Pelos vistos é frequente que estas pulgas penetrem há mais pequena oportunidade e se acomodem dentro da pele, reproduzindo-se e crescendo.
Como saber se temos mataquenha?
Para além da comichão que dá, devemos ir verificando se não aparecem pontinhos escuros rodeados de branco no sítio da comichão ou lá perto.
Pode acomodar-se especialmente nos pés e mãos, por baixo das unhas.
O tratamento parece ser só para quem consegue fazê-lo, pois tem que se cortar/raspar a carne que está contaminada pela pulga e retirar tudo o que está a mais, colocando por cima um género de ácido que corroi para a pulga não se repoduzir, e repetir até estar bom.
Se se esmaga a pulga apenas, corre-se o risco de ficar com resíduos (ovinhos) e continuar a reprodução...
Pelos vistos o tratamento que parece cruel não dói, pois a criança da fotografia não se queixou... Talvez porque a carne estivesse podre e como se já não fosse dele...

A doença que também parece ser frequente por aqui é a "tinha", cujo aspeto são manchas brancas na pele seca.

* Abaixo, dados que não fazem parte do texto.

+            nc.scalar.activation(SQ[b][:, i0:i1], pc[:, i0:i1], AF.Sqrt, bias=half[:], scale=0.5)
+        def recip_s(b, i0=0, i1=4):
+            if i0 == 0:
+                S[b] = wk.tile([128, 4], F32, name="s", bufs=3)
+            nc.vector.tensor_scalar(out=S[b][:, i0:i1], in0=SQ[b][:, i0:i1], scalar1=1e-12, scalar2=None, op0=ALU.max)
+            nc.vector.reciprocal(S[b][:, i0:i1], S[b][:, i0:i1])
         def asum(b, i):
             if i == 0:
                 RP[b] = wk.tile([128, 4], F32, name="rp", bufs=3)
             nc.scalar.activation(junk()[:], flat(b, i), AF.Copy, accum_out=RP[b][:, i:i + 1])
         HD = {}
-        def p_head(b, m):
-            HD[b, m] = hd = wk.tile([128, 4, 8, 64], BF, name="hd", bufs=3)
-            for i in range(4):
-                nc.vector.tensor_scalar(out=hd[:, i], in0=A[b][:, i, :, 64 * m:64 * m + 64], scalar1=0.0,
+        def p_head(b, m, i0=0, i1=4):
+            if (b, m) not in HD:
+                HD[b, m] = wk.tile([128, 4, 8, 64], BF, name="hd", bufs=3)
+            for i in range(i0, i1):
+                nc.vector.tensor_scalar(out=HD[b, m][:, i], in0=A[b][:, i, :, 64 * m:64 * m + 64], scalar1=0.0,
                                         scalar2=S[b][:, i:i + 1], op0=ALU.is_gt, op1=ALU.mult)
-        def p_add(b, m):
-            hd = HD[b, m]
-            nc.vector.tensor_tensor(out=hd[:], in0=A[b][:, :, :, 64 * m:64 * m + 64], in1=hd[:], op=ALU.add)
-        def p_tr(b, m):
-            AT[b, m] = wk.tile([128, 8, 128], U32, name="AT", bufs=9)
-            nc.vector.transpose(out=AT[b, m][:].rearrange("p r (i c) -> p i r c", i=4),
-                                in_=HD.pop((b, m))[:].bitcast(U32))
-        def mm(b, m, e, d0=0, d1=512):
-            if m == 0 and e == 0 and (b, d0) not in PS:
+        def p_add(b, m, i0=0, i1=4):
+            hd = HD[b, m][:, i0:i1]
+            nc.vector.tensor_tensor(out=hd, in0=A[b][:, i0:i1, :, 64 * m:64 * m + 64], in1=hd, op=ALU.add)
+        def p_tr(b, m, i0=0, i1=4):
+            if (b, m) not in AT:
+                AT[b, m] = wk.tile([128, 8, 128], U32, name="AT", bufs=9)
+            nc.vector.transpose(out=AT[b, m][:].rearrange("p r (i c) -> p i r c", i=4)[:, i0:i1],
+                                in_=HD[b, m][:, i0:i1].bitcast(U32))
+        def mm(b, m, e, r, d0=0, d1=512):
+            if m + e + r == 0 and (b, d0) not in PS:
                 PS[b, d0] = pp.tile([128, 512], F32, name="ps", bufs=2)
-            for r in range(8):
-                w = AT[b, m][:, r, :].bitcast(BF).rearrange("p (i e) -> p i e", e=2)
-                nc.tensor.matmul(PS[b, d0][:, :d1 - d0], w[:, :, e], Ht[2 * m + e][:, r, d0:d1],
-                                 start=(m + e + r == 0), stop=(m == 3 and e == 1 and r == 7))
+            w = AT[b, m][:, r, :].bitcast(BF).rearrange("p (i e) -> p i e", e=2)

Então vemos alunos com manchinhas brancas na cabeça, cabeças essas onde não convém tocar, pois a tinha contagia-se pelo toque.
Estamos perante "A tinha do couro cabeludo é causada pelo Trichophyton ou por outro fungo chamado Microsporum. [...] é altamente contagiosa, especialmente entre as crianças. Pode provocar uma erupção vermelha descamativa bem mais pruriginosa, ou então placas de calvície sem erupção." retirado de http://www.manualmerck.net/?id=228&cn=1855
O tratamento para a tinha parece simples, pois resume-se a colocar durante 7 a 10 dias uma pomada própria para o efeito, e esperar que passe.

Um intervalo diferente

Depois da entrega do esqueleto, os alunos decidiram ler em voz alta, cada um com o seu livro, para o novo membro da escola.
Ao serem convidados a escrever notícias no jornal de parede da sala de aula, os alunos aproveitaram para explicar a entrada do esqueleto.
Uma das frases escritas a seu respeito foi: "Com o esqueleto aprendemos a ler bem."
Deduzo que seja pelos intervalos que alguns alunos passaram a ler em voz alta por vontade própria!